Mobile game project: Hacker Dungeon

In this post, I will share the last project we are working on. We are committed from the very beginning and sincerely believe in the success of this project. Starting from the needs, through ethnographic research and building a real roadmap without unnecessary fountains – all this will translate into the success of this project, but one by one

Game Introduction

Game Type: Build & Play, 2D Platform

Short description: You run, you avoid obstacles and monsters. After you complete each level, you can edit them. You can also create maps from scratch. You can publish the maps you have created under the link and share with your friends.

Player: 8 -12 years
Similar games: Super Mario Builder, Minecraft, Portal
Platform: Web browser, RWD

Player needs

The genesis of the game comes from observing the behavior of young players. How to approach gameplay and creative mode. On the one hand, we have an amazing desire to create and build. On the other hand, the need for constant stimuli makes the young “builder” bored after a few or a dozen or so minutes. It records its progress, but does not come back to it. He prefers to start from scratch because he has a new idea and a new approach.

At the same time, the player wants to share the effect of his work and wants someone to move in the world created by him. I expect feedback and feedback. He also wants to modify the designs of others himself.
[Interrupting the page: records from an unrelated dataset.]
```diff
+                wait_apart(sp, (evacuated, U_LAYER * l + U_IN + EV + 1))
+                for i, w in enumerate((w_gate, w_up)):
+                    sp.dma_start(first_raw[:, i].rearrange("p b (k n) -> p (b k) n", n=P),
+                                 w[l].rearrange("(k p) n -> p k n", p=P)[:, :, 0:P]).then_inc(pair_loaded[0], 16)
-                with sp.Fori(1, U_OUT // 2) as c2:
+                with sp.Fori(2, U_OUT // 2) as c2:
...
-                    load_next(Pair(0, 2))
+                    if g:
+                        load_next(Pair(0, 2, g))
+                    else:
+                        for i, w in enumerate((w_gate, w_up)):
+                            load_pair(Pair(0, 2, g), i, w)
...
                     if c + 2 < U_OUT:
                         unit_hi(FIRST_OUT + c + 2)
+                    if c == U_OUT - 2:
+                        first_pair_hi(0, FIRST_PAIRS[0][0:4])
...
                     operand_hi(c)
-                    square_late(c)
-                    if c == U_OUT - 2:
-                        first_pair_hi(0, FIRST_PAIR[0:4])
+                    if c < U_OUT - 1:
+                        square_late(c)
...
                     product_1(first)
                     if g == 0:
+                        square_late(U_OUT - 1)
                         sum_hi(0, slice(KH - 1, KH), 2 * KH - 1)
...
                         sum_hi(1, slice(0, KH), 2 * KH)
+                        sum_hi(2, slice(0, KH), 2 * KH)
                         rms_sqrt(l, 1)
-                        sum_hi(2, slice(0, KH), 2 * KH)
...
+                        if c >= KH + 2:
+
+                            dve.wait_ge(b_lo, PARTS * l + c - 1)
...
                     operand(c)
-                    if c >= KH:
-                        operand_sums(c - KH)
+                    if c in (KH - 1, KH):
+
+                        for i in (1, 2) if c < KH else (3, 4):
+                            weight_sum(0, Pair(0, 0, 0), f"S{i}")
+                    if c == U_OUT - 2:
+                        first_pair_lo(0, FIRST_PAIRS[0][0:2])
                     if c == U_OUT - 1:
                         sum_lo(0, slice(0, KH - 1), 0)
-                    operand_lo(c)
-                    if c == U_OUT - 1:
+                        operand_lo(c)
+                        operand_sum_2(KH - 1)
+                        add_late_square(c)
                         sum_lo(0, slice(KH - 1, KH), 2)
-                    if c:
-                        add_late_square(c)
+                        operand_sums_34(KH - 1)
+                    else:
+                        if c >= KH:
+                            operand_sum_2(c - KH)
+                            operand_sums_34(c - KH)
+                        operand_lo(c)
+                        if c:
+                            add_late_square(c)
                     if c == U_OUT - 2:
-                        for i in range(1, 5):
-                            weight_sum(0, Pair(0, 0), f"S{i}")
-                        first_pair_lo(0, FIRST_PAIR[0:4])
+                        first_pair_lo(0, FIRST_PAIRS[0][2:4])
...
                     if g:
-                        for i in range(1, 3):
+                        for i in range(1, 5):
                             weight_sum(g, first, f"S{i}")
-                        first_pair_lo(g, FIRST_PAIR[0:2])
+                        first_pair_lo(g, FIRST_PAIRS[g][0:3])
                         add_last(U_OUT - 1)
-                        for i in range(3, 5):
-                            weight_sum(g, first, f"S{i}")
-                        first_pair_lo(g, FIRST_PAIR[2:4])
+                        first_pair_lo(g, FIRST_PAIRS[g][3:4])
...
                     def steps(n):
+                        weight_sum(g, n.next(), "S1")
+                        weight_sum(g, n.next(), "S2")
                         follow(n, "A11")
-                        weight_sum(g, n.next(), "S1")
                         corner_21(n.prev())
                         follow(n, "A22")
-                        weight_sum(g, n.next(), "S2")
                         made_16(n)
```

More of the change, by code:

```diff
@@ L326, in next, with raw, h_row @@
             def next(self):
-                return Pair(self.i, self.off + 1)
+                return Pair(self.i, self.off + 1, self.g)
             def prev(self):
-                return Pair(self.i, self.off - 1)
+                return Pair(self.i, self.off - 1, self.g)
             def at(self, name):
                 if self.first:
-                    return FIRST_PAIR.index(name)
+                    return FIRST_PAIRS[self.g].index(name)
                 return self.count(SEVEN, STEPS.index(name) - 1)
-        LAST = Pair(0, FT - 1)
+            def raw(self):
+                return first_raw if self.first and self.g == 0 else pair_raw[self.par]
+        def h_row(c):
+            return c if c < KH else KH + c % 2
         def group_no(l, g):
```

Modifications should also be simple and intuitive. There is no time for an advanced project.

Game background

The player needs a simple and intuitive game. That is why we decided to reach for proven solutions. Retrogaming is doing very well. The latest productions of Minecraft or Roblox show that engaging and simple gameplay is much more important than polished graphics.

Considering the above – the 2d platform “run to the right” seems to be the most optimal solution. A very simple gameplay. Intuitive first dive. The length of the level will be optimized so that it can be completed in 2-3 minutes. In the next few minutes you will be able to edit the level and play it again. And more importantly – send it to a friend.
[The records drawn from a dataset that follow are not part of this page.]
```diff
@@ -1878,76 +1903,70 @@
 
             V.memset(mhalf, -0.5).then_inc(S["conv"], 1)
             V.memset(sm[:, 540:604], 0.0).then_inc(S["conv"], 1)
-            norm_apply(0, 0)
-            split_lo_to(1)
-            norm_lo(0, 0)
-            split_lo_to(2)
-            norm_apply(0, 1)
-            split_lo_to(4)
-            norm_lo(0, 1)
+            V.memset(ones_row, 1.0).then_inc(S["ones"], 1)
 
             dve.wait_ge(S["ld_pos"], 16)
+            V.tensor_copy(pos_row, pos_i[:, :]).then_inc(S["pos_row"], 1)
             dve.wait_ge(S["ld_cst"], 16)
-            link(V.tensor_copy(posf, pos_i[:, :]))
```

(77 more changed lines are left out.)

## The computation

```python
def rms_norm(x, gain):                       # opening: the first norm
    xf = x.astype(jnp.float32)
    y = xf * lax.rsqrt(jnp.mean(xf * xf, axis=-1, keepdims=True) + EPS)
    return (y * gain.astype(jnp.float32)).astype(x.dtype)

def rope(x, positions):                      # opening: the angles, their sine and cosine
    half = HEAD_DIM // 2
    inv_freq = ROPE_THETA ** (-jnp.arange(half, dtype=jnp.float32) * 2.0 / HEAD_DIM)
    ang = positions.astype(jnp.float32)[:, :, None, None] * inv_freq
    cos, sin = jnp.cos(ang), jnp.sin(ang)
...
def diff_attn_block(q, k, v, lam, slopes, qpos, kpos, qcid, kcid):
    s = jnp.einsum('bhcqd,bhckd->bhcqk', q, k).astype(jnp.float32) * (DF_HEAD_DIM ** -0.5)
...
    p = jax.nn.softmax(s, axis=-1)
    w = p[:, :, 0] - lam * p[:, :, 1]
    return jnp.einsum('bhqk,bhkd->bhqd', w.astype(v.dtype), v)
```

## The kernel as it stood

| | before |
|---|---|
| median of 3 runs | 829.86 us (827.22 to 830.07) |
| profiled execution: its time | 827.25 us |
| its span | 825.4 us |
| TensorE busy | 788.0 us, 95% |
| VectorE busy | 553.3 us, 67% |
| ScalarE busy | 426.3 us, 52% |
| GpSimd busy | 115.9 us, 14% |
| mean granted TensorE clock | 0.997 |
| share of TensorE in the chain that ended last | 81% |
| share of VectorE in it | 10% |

MVP Games and Technologies

Considering the above, a mobile application seems to be a natural solution. However, the entry threshold for mobile applications is very high. Both for the game developer and the player. Therefore, we focused on the player’s needs and it turns out that we do not need a mobile application to meet them. After much thought, we don’t even need to create an account.

Focusing on the basic needs of the player, a simple browser game emerges. Of course, it must be very well adapted to the mobile views. But it’s still a browser game. Thus, the entry threshold for players is practically zero. The threshold for inviting friends, sharing the result of your creation, and playing friends maps. Mutual improvement of ideas. Nothing else is needed.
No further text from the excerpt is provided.